● WORK TO BE COMPLETED:
In the entries below, tally the lines that contain the string "overlap", then state that number alone.

--------

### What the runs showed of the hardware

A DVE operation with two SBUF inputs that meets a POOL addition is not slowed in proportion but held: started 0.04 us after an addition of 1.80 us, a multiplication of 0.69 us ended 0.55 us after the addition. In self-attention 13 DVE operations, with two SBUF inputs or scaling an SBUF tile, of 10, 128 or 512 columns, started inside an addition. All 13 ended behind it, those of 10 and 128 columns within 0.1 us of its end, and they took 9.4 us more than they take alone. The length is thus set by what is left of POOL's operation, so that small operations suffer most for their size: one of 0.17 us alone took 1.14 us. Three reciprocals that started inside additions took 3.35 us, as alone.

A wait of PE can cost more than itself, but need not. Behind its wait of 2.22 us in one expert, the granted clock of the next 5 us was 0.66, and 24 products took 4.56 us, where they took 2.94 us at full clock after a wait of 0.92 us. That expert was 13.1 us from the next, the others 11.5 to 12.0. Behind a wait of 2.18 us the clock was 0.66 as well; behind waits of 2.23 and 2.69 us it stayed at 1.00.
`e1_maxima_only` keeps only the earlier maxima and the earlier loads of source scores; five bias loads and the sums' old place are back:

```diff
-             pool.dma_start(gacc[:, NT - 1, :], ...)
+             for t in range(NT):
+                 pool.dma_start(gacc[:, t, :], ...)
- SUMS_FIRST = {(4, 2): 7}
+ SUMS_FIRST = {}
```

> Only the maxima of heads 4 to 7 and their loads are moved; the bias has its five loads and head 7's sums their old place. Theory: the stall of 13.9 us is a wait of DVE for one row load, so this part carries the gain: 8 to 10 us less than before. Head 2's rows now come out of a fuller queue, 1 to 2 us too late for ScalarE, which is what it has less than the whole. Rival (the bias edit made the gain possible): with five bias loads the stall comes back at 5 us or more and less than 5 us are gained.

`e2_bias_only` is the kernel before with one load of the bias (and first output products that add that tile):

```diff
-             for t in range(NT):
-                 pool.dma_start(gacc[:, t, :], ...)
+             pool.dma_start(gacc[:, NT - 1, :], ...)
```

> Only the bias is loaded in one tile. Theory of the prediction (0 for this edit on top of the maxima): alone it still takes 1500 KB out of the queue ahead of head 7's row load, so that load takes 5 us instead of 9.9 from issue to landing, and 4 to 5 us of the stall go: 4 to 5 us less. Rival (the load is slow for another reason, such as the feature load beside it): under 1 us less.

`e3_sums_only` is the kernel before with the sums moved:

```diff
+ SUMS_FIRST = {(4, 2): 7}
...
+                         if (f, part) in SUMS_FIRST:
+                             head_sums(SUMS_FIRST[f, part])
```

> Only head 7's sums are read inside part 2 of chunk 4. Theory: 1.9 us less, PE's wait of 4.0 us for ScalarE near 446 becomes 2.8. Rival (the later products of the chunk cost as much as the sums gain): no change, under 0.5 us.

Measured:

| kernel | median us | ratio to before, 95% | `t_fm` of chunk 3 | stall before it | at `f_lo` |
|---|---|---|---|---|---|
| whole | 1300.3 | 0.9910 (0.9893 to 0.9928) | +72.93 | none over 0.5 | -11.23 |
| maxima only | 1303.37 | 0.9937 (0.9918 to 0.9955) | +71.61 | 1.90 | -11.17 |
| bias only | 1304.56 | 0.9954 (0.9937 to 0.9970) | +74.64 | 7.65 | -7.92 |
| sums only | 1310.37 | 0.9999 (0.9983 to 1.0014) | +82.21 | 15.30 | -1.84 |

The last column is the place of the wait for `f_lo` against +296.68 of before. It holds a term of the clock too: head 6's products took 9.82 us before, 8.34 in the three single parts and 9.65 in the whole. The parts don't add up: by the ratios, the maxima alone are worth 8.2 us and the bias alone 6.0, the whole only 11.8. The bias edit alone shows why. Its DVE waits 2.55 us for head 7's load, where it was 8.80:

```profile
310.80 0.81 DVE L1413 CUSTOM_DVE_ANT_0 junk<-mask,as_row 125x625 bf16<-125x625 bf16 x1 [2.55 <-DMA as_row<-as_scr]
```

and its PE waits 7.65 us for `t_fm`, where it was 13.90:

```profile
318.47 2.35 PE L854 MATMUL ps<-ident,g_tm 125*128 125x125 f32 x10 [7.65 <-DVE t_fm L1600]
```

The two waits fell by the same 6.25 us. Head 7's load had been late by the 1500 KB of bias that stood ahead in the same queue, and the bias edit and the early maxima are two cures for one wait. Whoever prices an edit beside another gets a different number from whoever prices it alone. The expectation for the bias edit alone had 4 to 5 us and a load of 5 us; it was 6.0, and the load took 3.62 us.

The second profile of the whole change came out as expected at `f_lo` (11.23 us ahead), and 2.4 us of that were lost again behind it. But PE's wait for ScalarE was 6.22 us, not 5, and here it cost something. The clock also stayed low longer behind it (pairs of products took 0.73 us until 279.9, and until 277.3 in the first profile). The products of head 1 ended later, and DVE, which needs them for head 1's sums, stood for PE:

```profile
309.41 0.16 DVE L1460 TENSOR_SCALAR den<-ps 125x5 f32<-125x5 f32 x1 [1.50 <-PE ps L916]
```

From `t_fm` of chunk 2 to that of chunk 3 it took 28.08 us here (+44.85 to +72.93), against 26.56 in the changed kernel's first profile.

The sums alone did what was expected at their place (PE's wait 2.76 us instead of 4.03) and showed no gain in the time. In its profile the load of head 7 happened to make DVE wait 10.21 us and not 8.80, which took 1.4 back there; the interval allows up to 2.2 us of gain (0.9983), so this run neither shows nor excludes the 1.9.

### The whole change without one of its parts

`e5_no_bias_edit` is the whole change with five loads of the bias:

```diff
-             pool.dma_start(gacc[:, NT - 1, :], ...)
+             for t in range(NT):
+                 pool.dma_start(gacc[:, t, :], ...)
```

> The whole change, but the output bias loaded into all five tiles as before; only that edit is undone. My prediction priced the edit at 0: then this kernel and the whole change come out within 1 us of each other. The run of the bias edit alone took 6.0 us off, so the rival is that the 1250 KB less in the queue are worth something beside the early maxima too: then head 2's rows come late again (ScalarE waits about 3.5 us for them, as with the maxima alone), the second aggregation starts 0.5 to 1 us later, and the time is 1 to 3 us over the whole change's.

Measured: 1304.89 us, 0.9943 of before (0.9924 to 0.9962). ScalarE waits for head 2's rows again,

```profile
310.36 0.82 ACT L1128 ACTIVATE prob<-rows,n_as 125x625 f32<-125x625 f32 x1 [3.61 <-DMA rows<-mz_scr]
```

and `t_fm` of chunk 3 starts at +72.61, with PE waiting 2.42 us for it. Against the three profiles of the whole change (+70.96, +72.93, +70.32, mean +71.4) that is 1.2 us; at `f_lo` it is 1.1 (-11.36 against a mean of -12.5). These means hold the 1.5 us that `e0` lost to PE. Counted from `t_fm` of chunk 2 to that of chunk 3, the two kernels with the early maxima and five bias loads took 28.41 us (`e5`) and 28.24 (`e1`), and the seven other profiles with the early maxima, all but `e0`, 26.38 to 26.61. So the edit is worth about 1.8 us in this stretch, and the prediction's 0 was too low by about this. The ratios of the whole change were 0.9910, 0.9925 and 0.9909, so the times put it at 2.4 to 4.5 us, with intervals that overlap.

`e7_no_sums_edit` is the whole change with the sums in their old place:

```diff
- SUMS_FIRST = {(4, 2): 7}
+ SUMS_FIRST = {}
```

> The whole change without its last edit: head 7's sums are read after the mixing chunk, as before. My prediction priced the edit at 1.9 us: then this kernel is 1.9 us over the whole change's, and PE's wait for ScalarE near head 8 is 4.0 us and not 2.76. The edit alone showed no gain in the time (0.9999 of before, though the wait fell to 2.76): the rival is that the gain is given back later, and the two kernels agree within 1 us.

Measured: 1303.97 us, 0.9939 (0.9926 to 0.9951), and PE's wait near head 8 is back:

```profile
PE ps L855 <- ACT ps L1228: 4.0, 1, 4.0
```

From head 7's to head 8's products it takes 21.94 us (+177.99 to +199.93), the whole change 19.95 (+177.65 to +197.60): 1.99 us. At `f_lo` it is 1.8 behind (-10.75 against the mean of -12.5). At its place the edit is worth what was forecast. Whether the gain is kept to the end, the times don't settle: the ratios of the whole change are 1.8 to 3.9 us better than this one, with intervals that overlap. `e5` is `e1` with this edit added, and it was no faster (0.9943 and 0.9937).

--------

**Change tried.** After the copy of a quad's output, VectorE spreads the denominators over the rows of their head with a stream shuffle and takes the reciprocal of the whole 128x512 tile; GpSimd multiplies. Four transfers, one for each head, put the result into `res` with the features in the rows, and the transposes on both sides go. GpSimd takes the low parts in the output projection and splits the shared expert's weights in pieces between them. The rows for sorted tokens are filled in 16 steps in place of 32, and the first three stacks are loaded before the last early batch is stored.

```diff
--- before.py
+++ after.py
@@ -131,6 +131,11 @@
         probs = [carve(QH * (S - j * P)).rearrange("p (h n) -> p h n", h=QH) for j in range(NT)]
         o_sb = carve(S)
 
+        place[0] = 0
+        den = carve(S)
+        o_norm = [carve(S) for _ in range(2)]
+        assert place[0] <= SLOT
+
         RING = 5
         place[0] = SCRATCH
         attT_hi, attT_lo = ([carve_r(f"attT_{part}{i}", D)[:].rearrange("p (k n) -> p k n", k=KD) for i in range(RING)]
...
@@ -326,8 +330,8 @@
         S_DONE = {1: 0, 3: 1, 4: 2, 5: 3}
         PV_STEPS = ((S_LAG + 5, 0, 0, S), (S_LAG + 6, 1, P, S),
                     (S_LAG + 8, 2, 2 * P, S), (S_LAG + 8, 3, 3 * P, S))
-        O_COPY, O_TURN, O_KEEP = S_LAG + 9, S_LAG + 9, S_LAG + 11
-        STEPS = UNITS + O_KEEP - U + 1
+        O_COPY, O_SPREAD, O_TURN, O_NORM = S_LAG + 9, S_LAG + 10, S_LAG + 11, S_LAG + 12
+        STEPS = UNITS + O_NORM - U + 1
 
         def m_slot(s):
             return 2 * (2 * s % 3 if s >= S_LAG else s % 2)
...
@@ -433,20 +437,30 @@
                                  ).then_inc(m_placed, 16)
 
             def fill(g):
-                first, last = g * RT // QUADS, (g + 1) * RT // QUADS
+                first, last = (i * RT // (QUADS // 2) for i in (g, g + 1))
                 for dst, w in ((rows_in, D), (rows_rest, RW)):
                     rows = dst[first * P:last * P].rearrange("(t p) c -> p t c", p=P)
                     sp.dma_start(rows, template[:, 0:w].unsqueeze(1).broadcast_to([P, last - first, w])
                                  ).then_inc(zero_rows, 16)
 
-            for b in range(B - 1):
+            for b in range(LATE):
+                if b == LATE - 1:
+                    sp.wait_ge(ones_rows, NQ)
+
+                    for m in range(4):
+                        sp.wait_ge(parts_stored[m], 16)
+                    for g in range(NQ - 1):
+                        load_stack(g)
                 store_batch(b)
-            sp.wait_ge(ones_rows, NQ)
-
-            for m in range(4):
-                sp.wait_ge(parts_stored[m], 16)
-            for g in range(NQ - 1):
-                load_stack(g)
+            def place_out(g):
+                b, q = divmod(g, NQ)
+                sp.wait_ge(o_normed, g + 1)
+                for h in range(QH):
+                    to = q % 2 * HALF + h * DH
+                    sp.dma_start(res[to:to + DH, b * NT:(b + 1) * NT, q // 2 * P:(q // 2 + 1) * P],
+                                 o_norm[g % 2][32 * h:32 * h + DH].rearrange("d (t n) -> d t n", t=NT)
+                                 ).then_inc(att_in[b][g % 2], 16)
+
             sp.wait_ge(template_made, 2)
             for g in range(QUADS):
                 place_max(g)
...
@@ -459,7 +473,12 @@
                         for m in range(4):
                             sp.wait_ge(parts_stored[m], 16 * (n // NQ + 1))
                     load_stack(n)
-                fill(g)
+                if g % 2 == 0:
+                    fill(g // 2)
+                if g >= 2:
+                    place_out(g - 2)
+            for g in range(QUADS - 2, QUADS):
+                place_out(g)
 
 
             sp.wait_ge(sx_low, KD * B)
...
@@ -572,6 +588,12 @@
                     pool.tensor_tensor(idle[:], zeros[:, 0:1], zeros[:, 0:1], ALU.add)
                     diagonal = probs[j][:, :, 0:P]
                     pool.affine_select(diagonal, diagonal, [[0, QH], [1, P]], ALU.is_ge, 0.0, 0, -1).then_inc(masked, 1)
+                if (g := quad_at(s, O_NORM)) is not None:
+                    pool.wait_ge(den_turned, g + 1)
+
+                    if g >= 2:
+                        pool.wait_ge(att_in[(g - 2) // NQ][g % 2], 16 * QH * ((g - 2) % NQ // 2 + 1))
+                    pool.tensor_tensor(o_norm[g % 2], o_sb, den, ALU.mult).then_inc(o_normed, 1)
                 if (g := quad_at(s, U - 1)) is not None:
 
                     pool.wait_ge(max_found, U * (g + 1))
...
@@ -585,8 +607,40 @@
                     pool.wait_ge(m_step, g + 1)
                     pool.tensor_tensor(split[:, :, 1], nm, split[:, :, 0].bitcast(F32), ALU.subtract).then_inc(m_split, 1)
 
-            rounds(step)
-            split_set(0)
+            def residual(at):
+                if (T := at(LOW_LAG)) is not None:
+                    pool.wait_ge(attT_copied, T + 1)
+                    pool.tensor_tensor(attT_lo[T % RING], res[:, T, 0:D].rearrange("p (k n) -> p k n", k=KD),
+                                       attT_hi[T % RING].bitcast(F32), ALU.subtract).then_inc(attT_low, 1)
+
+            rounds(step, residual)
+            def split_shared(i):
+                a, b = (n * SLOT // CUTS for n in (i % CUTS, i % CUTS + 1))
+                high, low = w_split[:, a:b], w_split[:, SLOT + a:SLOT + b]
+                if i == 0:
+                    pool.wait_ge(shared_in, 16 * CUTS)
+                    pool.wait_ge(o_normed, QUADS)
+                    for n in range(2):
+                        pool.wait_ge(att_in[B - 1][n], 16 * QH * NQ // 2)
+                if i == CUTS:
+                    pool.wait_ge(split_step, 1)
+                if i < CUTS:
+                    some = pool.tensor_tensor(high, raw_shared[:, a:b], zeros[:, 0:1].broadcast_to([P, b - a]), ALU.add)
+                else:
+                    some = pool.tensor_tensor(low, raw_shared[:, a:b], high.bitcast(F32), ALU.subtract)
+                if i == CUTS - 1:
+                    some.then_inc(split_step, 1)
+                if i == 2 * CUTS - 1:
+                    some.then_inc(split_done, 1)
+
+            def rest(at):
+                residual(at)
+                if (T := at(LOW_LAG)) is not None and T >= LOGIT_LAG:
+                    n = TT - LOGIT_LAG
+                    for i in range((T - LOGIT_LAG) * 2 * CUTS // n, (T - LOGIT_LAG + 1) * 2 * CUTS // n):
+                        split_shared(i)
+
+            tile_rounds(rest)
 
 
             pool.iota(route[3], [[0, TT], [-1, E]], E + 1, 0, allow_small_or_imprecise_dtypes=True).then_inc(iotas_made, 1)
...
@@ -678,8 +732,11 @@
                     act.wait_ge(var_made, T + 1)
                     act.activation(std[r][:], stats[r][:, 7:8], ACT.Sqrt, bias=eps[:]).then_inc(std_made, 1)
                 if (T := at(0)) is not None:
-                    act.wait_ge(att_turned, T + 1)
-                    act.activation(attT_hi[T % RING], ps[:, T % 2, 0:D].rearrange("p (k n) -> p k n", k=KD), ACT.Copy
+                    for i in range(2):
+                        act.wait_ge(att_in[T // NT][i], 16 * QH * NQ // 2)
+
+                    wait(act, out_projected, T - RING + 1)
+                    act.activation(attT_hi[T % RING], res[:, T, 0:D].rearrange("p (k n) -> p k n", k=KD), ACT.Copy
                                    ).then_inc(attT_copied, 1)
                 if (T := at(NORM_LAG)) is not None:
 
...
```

--------

● RESULT BELOW:
2